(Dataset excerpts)
[Start of section]

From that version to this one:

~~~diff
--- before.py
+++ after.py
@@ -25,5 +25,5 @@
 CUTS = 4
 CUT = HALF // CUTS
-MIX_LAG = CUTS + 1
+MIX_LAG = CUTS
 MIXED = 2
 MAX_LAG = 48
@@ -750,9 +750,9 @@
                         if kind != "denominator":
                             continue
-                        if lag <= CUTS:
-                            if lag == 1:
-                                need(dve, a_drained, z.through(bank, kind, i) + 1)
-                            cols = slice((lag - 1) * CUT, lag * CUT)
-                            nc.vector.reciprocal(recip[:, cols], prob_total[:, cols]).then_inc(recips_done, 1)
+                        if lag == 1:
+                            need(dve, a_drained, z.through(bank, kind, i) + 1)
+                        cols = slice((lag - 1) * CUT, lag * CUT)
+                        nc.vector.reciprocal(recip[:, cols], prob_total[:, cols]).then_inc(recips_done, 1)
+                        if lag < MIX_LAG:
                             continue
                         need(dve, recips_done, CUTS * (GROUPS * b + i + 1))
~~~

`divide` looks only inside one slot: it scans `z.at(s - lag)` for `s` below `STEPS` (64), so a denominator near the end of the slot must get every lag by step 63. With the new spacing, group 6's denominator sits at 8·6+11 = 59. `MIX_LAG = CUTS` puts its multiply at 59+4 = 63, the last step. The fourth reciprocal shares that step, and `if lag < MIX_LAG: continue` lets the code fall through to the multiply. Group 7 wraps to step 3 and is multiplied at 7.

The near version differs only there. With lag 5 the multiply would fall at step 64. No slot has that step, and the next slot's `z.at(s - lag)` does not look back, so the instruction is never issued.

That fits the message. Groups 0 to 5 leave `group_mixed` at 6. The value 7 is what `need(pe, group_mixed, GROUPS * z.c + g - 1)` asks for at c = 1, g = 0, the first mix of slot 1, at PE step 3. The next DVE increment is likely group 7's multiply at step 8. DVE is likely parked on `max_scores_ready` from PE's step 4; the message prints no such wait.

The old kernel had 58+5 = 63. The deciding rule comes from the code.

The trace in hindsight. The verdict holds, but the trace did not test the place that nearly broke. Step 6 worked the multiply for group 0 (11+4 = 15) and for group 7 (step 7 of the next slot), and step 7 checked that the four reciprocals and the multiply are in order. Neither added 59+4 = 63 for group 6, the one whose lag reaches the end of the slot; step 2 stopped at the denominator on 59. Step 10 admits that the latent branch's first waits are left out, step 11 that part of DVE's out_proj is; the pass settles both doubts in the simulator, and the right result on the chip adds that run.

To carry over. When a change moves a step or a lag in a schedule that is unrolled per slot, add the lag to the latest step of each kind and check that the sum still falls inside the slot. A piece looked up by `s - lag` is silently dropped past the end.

[End of section]

Problem to work on:
Every line in the data that holds the string "version" should be returned.

Task response:
From that version to this one:
The near version differs only there. With lag 5 the multiply would fall at step 64. No slot has that step, and the next slot's `z.at(s - lag)` does not look back, so the instruction is never issued.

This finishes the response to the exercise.